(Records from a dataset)
== == ==

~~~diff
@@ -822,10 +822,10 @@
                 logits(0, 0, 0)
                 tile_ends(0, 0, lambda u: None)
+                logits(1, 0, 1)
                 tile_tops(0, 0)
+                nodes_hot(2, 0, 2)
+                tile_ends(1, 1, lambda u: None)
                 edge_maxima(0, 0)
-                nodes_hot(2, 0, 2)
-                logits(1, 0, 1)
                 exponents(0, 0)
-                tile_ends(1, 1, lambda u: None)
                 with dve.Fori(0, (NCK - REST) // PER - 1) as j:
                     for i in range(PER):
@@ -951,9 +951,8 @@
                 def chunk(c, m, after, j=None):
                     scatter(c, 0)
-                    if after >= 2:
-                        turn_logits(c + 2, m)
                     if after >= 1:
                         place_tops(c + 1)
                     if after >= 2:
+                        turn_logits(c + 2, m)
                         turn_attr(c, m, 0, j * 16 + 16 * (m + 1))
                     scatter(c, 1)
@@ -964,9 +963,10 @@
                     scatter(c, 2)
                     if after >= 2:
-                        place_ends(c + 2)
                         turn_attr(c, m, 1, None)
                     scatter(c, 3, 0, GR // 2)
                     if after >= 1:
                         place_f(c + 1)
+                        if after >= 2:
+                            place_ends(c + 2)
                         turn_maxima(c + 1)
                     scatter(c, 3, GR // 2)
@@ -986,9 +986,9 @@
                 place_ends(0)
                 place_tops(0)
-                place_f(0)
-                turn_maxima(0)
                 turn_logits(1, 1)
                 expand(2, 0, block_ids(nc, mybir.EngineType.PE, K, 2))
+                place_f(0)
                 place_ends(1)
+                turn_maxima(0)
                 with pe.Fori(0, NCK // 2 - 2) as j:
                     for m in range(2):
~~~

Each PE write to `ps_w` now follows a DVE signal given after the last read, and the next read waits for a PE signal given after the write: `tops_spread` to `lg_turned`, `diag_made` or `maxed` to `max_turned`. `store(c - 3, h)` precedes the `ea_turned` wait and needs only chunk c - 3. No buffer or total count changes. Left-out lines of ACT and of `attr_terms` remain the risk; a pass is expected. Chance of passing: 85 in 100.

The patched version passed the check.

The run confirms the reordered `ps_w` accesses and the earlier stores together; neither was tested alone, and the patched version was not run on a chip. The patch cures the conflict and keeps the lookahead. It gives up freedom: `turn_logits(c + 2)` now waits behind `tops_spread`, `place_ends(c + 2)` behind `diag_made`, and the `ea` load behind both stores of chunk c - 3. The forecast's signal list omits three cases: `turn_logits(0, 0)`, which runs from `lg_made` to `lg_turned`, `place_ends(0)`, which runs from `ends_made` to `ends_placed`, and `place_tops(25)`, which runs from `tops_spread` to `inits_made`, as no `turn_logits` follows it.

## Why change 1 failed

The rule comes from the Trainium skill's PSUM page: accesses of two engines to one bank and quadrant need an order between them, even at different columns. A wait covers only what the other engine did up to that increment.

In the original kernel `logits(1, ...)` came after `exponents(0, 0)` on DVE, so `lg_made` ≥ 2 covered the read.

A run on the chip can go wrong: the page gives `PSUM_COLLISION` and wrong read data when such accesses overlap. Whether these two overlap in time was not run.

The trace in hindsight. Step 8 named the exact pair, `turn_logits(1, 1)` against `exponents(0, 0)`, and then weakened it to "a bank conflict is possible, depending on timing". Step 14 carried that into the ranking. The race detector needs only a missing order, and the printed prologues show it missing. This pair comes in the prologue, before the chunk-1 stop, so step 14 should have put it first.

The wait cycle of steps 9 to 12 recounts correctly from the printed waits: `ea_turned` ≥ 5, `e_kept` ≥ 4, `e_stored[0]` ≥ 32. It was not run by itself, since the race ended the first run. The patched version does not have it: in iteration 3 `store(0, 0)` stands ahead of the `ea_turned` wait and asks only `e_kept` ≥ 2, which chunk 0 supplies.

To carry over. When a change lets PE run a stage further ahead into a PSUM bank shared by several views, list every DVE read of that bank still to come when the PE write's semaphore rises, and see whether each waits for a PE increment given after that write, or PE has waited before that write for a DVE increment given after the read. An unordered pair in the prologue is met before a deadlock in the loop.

== == ==

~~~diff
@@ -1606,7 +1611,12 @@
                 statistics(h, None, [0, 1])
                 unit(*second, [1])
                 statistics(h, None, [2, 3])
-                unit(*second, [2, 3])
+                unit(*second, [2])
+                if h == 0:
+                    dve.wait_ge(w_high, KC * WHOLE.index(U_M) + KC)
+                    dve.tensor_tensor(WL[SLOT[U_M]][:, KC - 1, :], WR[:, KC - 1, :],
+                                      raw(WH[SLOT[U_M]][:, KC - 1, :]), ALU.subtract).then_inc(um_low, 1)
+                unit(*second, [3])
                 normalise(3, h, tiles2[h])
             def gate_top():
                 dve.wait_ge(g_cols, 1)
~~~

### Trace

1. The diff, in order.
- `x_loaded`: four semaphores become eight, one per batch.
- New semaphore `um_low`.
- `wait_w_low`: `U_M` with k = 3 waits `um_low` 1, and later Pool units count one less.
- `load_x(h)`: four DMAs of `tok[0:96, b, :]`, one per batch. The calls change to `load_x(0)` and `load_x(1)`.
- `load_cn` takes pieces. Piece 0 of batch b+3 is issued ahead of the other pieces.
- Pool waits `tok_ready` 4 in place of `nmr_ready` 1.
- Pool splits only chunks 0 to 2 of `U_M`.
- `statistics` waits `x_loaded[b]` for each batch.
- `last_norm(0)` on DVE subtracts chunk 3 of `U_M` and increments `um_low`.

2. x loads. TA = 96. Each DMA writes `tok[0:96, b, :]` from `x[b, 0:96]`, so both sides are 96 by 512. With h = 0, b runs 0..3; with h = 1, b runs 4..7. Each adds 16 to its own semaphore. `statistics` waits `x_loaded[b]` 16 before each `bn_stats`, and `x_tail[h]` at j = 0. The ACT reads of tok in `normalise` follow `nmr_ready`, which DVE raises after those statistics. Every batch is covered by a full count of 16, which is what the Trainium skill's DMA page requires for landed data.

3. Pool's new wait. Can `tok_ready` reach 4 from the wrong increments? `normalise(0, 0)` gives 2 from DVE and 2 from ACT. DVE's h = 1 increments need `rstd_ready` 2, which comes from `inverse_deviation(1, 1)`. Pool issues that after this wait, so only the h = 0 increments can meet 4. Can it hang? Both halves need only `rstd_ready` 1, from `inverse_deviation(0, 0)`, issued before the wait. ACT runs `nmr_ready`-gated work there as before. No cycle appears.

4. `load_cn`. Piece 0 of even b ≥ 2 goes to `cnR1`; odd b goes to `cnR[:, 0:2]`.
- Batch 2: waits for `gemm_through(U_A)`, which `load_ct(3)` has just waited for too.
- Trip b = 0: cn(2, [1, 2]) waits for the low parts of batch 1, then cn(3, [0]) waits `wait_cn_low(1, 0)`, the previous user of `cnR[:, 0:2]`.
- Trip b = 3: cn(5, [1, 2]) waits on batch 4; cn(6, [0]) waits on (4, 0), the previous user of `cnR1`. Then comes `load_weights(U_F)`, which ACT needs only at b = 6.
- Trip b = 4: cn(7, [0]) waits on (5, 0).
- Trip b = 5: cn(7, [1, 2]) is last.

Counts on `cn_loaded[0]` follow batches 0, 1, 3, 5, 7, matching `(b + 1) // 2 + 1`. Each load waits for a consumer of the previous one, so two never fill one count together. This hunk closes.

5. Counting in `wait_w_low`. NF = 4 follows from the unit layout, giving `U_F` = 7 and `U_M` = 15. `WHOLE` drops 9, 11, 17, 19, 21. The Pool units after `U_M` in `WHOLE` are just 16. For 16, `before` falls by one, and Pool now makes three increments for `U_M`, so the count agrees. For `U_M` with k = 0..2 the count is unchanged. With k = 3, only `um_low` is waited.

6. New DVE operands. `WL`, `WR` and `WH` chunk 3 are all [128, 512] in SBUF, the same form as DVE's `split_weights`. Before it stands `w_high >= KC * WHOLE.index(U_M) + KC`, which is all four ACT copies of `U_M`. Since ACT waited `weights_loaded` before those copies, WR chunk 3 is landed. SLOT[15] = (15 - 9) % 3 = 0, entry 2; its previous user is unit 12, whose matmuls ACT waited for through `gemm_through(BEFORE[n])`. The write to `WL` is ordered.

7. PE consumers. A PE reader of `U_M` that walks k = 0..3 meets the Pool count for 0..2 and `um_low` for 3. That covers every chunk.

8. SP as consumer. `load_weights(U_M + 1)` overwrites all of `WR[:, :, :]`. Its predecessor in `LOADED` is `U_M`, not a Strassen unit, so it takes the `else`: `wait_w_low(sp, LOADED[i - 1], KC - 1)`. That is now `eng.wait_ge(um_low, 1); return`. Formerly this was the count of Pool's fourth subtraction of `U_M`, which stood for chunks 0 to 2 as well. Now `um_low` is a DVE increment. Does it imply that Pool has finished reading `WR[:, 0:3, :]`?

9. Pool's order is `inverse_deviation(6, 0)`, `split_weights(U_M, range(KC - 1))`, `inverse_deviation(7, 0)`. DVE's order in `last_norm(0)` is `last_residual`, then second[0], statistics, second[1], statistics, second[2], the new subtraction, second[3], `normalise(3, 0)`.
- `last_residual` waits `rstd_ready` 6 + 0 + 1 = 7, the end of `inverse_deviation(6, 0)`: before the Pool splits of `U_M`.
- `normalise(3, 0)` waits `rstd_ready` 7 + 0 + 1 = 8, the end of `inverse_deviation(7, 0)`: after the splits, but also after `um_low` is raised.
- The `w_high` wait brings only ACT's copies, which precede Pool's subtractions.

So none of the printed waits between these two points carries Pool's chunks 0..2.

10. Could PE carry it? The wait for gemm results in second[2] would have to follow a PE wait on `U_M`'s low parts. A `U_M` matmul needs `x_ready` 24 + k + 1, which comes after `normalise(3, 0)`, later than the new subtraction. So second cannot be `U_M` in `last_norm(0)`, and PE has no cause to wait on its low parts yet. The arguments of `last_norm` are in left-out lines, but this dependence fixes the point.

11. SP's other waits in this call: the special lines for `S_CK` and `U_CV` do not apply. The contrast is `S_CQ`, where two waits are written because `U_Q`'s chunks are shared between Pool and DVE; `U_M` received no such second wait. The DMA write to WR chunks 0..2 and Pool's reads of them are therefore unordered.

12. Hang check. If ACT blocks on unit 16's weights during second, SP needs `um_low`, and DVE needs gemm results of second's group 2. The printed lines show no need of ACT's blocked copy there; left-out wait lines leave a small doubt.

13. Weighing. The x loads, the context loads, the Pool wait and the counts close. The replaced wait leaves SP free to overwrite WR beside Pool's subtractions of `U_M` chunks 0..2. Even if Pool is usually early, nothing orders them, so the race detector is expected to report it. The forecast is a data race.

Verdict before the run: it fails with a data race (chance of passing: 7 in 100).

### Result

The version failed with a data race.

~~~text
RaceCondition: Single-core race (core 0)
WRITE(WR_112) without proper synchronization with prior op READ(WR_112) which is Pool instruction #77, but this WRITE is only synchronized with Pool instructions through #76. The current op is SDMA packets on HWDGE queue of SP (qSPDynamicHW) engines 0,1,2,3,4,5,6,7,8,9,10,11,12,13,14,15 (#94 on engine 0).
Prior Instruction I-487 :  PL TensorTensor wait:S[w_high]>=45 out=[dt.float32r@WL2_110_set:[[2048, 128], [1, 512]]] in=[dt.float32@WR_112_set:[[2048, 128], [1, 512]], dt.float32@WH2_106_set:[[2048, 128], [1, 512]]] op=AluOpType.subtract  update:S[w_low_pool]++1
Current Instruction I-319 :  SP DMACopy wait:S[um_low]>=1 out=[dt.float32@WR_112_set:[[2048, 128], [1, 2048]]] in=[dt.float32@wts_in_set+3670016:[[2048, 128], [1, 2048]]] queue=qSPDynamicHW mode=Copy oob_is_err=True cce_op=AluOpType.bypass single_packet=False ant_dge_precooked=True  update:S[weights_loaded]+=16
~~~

== == ==

▸ What to produce
The required answer is the exact run of lines above starting at the line with "four DMAs of" and ending at the line with "2. x loads.", with both ends present.

▸ Output for this task
- `load_x(h)`: four DMAs of `tok[0:96, b, :]`, one per batch. The calls change to `load_x(0)` and `load_x(1)`.
- `load_cn` takes pieces. Piece 0 of batch b+3 is issued ahead of the other pieces.
- Pool waits `tok_ready` 4 in place of `nmr_ready` 1.
- Pool splits only chunks 0 to 2 of `U_M`.
- `statistics` waits `x_loaded[b]` for each batch.
- `last_norm(0)` on DVE subtracts chunk 3 of `U_M` and increments `um_low`.

2. x loads. TA = 96. Each DMA writes `tok[0:96, b, :]` from `x[b, 0:96]`, so both sides are 96 by 512. With h = 0, b runs 0..3; with h = 1, b runs 4..7. Each adds 16 to its own semaphore. `statistics` waits `x_loaded[b]` 16 before each `bn_stats`, and `x_tail[h]` at j = 0. The ACT reads of tok in `normalise` follow `nmr_ready`, which DVE raises after those statistics. Every batch is covered by a full count of 16, which is what the Trainium skill's DMA page requires for landed data.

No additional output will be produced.